For the interpretation of the charts generated by MLP, refer to the section on Multi-Class Classification: Interpreting Training Quality Charts.

Hyperparameters

  • Regularization: also named alpha, it is used for regularization in the multi-layer perceptron. Regularization is a technique used to prevent overfitting by adding a penalty to the loss function. The alpha parameter specifies the strength of the L2 regularization term, which is also known as the regularization parameter. A larger value of alpha increases the regularization strength, which can help in reducing overfitting but might also lead to underfitting if set too high.

  • Max. iterations: sets the maximum number of iterations for the solver to converge. It determines how many times the solver will go through the dataset to update the weights. If the number of iterations is too low, the model might not converge to the optimal solution. Conversely, setting it too high can lead to unnecessary computation time, especially if the model converges early.

Note

As raw data is often high-dimensional, PCA reduction of up to 100 components is applied internally before training.

Note

The MLP implementation is using 2 hidden layers, which sizes are automatically determined based on the number of features after PCA reduction, with a maximum size of 32 neurons for the first, and 16 for the second. This dynamic sizing helps to balance model complexity and generalization ability.

Note

Some other hyperparameters are fixed; they are not exposed to the user as they were found to have little impact on the quality of the results. These include:

  • Hidden layers activation: ReLU

  • Output layer activation: Softmax

  • Early stopping: enabled

Random Forest

Random Forest is an ensemble-based supervised learning algorithm that constructs a large number of decision trees during training. Each tree is trained on a random subset of the data and considers a random subset of features when making splits. During prediction, each tree votes for a class, and the final output is determined by majority voting across all trees. This ensemble approach makes random forests robust against overfitting, capable of capturing both linear and non-linear feature interactions, and effective in handling datasets with many input variables. For reference, see : Random Forests[4].

In your workflow, the classifier is trained using the full set of original features, without any dimensionality reduction. This allows the model to utilize all available information, while its internal feature selection ensures it focuses on the most informative variables during training. Model performance is evaluated using leave-one-out cross-validation (LOOCV), where the model is repeatedly trained on all data points except one, which is held out for testing, see Cross-Validatory Choice and Assessment of Statistical Predictions[3]. This exhaustive validation strategy provides a nearly unbiased estimate of prediction error, making it especially valuable when working with limited data and aiming for high-confidence performance evaluation.

For the interpretation of the charts generated by Random Forest, refer to the section on Multi-Class Classification: Interpreting Training Quality Charts.

Hyperparameters

  • Nbr. estimators: specifies the number of trees in the forest.
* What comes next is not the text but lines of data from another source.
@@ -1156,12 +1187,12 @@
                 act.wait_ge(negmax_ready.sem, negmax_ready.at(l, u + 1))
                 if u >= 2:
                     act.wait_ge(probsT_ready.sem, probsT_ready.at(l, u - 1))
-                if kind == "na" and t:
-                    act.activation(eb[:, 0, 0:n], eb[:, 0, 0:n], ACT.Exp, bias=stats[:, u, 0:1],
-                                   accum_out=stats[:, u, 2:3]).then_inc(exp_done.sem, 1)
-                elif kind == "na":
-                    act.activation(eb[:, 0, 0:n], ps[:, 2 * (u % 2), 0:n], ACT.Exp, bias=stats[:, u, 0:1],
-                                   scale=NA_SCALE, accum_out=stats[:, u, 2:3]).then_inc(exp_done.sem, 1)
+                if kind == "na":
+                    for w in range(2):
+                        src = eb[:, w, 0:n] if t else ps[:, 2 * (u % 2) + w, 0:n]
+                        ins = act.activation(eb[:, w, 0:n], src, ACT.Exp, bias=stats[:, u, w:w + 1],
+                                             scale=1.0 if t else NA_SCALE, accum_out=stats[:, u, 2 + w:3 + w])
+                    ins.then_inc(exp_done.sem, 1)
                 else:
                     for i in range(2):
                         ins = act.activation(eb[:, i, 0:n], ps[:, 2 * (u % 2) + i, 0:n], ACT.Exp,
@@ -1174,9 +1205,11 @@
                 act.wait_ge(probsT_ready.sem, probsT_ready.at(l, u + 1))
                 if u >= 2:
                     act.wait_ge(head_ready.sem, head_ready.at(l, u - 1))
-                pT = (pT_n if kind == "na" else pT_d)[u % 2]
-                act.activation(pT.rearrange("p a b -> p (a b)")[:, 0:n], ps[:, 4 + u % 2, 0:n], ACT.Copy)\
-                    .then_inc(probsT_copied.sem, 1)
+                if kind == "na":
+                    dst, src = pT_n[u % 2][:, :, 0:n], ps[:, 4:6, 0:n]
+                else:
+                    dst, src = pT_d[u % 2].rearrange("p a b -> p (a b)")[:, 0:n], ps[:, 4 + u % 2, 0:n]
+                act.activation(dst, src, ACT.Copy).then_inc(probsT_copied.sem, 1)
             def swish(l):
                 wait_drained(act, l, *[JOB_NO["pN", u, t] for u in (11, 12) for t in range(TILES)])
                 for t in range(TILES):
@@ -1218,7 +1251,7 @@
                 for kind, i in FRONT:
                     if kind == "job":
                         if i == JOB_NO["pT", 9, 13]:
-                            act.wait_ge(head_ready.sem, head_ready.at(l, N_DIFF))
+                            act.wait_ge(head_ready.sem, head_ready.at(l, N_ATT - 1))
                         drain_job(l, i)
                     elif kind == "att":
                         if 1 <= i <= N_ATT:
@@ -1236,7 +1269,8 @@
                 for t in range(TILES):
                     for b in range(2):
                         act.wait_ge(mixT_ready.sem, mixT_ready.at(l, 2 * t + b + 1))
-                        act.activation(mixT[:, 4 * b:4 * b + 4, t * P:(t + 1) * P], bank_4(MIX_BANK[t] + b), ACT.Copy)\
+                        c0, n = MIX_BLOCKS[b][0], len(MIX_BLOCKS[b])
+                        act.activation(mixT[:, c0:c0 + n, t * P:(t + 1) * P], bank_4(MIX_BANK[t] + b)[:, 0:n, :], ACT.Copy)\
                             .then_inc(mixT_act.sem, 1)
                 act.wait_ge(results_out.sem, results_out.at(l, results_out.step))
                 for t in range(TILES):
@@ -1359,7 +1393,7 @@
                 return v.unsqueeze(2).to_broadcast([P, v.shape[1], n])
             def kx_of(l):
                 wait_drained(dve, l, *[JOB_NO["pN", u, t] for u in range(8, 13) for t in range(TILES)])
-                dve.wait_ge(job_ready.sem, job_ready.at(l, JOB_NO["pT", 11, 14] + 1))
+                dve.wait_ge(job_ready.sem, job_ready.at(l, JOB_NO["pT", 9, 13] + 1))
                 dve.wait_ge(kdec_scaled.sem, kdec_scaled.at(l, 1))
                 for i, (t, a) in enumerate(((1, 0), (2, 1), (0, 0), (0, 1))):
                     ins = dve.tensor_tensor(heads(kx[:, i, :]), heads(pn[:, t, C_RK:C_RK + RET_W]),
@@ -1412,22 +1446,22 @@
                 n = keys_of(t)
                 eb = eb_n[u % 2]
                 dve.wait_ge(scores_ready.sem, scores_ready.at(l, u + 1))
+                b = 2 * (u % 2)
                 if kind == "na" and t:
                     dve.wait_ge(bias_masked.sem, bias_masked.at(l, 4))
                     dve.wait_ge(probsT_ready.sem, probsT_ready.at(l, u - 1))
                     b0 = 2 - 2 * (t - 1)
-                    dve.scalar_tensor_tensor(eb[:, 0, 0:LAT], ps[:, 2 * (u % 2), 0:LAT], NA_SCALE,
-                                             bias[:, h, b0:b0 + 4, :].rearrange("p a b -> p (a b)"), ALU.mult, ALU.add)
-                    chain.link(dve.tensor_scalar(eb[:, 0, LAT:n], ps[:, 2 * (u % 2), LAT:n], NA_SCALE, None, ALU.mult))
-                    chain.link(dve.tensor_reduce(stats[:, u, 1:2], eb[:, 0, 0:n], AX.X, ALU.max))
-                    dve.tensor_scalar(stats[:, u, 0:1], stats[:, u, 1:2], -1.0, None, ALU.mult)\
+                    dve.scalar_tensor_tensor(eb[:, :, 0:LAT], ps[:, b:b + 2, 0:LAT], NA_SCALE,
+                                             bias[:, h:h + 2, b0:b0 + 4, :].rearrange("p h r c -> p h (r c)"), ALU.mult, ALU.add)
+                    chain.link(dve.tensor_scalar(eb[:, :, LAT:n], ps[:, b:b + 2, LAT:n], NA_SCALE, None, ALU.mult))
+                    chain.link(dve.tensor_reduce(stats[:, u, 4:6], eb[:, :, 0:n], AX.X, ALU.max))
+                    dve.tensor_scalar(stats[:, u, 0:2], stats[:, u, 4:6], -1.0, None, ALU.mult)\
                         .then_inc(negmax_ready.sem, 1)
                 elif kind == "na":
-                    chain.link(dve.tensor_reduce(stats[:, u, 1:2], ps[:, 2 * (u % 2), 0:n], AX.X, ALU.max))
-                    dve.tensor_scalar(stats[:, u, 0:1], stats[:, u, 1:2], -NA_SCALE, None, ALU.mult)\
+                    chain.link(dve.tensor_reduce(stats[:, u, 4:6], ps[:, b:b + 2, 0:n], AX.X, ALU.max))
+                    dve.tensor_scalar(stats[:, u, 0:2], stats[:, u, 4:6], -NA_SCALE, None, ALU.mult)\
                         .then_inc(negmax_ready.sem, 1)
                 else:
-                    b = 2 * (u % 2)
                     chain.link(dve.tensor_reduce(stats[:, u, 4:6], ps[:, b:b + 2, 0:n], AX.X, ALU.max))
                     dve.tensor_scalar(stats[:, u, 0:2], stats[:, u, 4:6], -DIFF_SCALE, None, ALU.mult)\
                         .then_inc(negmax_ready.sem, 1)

Generally, a larger number of trees increases the performance of the model and makes the predictions more stable, but it also increases the computational cost and the time required to train the model.

  • Max. features: determines the maximum number of features considered for splitting a node. Using a subset of features can improve the model’s generalization by reducing variance. Possible values include:

    • \(\sqrt{n_{\text{features}}}\): the square root of the number of features.

    • a custom value: A user-defined maximum number of features to consider for each split, allowing for tailored model complexity.